Red Chili climbing gear
Red Chili climbing gear
[an error occurred while processing this directive]
logo palatinum

von Alex Wenner Traumpfeiler - Sella –  “Via Traumschiff” 8 (7+/8- obligatorisch, 150 m)
Erstbegehung: Demetz/Vinatzer 1986
Geschichte:

„Die Geschichte des Klettergebiets Cansla beginnt im Jahr 1983. Damals fingen S. Stuflesser und G.Demetz aus St. Ulrich damit an, die westliche Wand des Meisules dla Biesces zu erforschen. Ihre ersten Bohrhaken schlugen sie in eine kurze Kalkplatte, die sogenannte "Snoopy-Platte". Hier entstanden die ersten Sportkletterrouten der Sellagruppe: "Snoopy" (6b), "Unmögliche Phantasie" (6c) und jährlich neue Seillängen mit immer höheren Schwierigkeiten. Ein Jahr später wurde auch der auffallende, 150 Meter hohe Plattenpfeiler unterhalb der markanten, gelben Wand erschlossen. S. Stuflesser und C. Großrubatscher richteten die Route "Traumpfeiler" von oben ein; mit diesem Klassiker, der dem Pfeiler seinen Namen gab, begann eine neue Ära des Kletterns im Grödnertal: die Zeit des extremen und gleichzeitig sicheren Sportkletterns. Man muss sich vorstellen, dass bis 1983 weit und breit kein einziger Bohrhaken im modernen Sinn geschlagen wurde. Für das Klettern im Raum Gröden, und in den gesamten Dolomiten, waren somit die frühen Achtziger Jahre eine Zeit des Aufschwungs und der Erweiterung von Grenzen. Dennoch wurde der Bohrhaken in den Dolomiten sehr stark und immer wieder in Frage gestellt. Und er wird es heute noch. Nach der Erstbegehung von "Traumpfeiler", ein Achter, an dem sich heute noch Überhang- Spezialisten die Zähne ausbeissen, haben sich die Klettermöglichkeiten in Cansla vervielfacht, sei es am Traumpfeiler selbst als auch an den "Woodstock-Platten" weiter rechts. Die fleißigsten unter den Erschließern, Mitglieder der Grödner Alpinistengruppe "G.A.G.", waren Simon Demetz, Karl Vinatzer, Manfred Stuffer und Adam Holzknecht.“ 
Info: Mfg Manfred Stuffer (Original: Cansla - Traumpfeiler )

Art:

Sehr steile, unten überhängende Plattenkletterei, die gewisse Anforderungen an die Fusstechnik stellt.

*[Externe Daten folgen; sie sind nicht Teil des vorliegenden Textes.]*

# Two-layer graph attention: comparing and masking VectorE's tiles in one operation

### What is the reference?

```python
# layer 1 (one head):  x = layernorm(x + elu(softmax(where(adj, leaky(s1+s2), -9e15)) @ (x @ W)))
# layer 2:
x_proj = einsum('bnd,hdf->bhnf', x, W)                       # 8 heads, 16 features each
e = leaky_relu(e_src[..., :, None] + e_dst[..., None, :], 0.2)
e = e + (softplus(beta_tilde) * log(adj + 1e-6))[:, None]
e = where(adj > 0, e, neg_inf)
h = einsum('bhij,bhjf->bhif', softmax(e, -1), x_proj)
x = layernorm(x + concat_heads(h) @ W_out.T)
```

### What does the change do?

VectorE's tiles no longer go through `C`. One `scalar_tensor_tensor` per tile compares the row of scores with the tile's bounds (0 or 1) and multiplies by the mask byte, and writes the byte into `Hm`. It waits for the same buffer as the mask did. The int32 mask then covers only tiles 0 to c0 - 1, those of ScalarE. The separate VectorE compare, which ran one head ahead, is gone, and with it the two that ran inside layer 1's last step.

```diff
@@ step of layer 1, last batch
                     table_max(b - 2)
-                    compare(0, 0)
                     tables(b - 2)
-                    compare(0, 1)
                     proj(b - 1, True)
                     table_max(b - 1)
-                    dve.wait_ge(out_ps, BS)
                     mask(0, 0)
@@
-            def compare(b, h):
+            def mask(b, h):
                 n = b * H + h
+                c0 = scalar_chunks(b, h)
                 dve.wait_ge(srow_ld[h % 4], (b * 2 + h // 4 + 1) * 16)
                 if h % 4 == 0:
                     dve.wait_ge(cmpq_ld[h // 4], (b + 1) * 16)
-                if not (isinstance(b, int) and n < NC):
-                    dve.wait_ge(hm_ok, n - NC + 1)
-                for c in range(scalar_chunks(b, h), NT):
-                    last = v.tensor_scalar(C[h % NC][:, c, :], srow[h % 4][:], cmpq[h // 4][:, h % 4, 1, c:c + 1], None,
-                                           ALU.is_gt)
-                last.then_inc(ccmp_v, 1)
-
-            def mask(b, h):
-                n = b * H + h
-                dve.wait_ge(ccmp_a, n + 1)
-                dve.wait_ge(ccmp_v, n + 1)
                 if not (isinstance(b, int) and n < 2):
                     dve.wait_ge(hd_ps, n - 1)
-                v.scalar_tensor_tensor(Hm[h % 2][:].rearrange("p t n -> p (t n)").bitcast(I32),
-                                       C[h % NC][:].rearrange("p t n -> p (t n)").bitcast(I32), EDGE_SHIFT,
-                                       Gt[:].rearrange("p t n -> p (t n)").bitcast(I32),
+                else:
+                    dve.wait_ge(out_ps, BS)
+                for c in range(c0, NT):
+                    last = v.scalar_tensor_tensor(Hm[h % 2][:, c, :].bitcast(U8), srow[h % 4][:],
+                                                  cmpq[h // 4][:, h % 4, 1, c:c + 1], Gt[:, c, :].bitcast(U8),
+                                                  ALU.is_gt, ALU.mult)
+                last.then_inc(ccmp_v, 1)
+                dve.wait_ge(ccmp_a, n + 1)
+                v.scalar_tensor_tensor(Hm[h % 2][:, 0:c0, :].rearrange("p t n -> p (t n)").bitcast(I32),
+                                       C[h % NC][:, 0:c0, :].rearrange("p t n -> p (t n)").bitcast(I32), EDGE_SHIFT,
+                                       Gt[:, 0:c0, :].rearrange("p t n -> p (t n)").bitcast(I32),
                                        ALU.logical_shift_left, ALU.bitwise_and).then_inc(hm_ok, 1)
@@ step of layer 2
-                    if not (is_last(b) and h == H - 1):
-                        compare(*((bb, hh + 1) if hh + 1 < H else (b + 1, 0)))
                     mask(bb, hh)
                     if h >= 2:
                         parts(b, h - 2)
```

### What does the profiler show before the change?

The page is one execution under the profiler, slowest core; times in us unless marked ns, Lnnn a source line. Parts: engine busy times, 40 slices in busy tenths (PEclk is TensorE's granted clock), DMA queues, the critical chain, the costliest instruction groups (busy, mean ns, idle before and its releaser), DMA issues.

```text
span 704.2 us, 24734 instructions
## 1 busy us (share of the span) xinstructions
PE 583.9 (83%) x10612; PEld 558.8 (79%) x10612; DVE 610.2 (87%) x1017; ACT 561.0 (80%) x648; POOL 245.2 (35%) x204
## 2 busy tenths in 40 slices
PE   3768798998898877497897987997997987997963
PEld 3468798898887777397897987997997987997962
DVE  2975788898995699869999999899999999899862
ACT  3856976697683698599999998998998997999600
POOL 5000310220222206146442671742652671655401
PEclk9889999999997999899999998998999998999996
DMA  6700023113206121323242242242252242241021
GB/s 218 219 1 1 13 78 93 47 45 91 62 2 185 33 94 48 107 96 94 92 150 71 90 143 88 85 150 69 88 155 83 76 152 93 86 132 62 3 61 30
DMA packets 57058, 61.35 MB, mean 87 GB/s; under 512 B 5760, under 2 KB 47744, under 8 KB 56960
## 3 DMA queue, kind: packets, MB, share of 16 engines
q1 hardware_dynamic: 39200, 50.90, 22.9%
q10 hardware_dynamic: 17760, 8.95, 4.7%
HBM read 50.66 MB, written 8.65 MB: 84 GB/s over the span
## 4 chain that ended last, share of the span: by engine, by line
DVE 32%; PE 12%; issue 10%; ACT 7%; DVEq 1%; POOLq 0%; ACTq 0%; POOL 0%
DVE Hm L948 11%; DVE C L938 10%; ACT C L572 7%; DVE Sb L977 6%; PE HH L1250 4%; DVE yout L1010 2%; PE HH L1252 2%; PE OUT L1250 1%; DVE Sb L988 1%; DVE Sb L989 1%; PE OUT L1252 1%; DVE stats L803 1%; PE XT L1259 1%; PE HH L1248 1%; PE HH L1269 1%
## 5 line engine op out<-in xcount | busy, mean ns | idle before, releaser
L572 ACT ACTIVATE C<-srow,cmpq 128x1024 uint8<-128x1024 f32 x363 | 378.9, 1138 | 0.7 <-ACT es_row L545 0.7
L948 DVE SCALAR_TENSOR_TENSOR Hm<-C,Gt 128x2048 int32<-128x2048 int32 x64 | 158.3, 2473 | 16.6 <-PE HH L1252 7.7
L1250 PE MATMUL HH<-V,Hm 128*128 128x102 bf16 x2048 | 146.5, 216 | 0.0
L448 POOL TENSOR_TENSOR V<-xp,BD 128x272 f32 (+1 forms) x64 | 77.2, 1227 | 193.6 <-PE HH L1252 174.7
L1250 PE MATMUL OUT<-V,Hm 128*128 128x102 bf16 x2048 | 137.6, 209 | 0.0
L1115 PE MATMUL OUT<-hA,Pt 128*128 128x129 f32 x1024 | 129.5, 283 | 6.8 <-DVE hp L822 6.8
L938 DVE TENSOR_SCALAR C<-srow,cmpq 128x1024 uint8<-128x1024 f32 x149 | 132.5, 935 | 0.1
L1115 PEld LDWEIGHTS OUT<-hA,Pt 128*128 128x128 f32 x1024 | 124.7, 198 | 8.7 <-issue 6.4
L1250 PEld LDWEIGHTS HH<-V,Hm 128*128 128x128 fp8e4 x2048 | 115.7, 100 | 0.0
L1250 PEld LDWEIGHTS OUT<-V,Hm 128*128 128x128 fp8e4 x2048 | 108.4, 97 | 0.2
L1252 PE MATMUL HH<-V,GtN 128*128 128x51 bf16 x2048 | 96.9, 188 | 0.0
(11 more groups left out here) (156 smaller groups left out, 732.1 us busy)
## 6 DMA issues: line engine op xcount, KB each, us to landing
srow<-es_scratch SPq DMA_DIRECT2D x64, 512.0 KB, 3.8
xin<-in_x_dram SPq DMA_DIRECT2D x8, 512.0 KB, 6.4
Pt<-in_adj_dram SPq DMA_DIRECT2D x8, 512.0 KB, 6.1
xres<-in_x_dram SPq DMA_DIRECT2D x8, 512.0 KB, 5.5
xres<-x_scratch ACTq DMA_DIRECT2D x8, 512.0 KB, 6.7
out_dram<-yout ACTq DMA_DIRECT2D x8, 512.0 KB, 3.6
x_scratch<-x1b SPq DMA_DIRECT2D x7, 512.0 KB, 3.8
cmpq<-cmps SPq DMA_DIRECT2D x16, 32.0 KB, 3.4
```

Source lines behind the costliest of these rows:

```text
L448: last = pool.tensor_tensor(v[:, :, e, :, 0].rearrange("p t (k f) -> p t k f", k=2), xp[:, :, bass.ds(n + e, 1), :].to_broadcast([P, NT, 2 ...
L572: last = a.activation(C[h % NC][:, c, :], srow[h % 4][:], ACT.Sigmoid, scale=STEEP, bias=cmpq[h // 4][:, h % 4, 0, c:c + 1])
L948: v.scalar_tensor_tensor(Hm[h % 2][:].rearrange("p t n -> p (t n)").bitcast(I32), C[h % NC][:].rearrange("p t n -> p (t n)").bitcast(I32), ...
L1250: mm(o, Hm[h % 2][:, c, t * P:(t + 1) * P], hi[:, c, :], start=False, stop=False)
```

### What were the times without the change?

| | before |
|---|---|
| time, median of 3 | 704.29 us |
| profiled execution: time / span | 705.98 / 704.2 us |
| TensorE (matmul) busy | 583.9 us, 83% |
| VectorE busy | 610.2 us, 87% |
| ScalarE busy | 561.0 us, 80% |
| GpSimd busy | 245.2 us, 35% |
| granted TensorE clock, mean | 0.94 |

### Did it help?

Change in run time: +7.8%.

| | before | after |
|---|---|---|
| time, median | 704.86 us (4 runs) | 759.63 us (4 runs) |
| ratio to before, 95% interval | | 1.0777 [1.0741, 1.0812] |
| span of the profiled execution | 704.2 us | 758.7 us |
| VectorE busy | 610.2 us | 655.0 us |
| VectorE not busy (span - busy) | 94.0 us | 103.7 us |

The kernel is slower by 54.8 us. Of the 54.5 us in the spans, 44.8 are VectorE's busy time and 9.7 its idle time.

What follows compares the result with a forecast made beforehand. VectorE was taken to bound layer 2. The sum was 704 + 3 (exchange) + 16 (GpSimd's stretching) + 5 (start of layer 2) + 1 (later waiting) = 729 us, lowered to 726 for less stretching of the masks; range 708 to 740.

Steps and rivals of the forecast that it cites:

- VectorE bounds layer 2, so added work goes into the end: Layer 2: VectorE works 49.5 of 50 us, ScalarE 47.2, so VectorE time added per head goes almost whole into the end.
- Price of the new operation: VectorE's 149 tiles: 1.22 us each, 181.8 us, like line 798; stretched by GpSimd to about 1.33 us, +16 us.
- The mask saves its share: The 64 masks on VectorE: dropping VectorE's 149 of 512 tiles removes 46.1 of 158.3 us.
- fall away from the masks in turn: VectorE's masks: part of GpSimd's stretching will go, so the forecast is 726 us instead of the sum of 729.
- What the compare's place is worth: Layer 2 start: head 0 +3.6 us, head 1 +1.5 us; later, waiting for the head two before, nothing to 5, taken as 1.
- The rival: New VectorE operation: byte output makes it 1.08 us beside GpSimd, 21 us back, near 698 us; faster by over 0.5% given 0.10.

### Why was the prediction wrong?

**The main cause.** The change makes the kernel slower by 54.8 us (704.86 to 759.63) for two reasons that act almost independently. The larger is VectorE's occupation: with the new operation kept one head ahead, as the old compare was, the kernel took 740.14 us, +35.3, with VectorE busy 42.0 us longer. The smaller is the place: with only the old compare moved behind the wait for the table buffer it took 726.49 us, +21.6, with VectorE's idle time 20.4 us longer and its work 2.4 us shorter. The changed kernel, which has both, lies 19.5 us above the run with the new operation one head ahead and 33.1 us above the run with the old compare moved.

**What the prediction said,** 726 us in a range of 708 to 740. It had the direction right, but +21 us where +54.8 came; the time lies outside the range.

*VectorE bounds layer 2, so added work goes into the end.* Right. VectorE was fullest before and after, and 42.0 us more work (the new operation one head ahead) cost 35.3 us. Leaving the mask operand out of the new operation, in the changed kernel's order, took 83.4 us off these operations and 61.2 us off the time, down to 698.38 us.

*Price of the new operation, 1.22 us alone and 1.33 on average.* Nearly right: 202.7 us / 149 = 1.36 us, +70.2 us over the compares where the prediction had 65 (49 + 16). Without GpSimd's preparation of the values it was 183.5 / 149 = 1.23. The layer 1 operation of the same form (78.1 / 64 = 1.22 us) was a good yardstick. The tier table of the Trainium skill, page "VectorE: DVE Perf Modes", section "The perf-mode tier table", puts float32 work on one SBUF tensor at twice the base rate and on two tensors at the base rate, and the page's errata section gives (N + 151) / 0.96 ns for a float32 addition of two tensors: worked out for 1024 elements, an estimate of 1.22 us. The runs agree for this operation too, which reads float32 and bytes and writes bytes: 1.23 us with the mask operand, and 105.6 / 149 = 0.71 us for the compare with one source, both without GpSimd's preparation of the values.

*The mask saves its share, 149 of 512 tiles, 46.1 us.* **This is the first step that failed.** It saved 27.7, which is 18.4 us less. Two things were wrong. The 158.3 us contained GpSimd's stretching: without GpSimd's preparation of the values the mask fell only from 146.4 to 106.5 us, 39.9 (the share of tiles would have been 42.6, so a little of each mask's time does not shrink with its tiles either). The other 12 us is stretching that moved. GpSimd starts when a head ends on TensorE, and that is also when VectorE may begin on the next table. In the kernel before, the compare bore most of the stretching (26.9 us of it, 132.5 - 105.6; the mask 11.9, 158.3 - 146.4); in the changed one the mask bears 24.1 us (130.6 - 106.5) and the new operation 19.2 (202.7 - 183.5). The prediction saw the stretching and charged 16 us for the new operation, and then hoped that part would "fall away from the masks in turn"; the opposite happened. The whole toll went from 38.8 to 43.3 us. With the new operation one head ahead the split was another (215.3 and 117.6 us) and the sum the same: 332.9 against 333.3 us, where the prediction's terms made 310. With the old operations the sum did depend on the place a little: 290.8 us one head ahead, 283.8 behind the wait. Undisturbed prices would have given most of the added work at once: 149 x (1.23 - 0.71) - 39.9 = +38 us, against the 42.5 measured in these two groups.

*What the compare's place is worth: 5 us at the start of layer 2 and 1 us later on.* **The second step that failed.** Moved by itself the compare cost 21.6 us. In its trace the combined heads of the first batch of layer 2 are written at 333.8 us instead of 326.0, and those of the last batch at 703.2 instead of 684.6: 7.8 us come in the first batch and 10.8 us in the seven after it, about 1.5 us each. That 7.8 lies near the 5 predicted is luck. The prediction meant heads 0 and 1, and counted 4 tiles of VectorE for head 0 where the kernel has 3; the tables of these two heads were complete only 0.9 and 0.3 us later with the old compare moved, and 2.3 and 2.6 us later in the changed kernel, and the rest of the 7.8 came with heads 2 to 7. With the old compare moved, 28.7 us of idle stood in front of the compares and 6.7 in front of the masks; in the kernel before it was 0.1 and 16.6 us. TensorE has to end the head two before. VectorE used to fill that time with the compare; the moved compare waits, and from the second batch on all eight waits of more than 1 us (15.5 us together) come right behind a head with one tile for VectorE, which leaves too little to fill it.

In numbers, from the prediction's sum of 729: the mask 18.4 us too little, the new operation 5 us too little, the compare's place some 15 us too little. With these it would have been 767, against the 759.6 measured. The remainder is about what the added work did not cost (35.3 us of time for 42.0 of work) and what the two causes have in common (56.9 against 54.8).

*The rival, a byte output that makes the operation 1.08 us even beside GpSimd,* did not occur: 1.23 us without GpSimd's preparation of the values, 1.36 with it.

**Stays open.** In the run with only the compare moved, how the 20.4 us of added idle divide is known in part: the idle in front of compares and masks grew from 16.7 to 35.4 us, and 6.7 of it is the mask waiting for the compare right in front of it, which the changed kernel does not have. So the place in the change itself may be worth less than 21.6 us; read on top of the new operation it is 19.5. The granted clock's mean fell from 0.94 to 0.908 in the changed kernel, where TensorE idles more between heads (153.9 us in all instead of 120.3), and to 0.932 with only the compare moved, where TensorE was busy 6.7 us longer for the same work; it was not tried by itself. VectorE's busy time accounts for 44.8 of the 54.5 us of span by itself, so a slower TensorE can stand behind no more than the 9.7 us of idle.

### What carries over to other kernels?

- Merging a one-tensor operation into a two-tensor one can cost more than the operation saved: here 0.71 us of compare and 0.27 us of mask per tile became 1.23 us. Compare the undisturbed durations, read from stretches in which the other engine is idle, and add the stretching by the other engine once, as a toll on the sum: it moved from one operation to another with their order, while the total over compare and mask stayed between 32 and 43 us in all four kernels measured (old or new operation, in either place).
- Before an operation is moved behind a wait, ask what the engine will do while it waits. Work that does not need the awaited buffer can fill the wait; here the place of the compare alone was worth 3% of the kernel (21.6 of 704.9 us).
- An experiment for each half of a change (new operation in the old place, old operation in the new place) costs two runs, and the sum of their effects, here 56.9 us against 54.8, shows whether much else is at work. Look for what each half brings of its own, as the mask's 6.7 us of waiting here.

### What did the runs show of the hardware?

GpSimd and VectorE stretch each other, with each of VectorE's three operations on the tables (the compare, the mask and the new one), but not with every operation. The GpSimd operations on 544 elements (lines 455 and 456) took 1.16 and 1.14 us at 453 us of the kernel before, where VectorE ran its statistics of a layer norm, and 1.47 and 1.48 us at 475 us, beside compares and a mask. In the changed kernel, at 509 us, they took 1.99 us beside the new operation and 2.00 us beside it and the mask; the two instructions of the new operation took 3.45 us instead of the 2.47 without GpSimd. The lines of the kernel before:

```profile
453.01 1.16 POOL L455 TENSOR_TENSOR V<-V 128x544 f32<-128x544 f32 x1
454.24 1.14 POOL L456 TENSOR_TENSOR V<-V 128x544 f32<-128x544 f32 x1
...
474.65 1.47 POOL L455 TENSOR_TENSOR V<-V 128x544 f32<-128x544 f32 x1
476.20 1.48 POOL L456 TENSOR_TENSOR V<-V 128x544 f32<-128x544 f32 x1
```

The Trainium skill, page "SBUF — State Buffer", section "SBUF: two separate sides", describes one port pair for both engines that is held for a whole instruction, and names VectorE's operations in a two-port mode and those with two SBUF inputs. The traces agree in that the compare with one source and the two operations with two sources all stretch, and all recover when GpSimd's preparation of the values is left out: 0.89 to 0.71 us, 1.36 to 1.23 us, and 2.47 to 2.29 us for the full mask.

Problem: Nach Regen ist die Platte zwar trocken, aber die Löcher und Dullen seifen innen gewaltig, in manchen Löchern steht das Wasser. Einige Löcher sind künstlich, d.h. die schmieren umso mehr und sind zudem speckig wie´d Sau.
Von daher Tipp: Nach heftigem Regen 2 Tage zum Abtrocknen warten.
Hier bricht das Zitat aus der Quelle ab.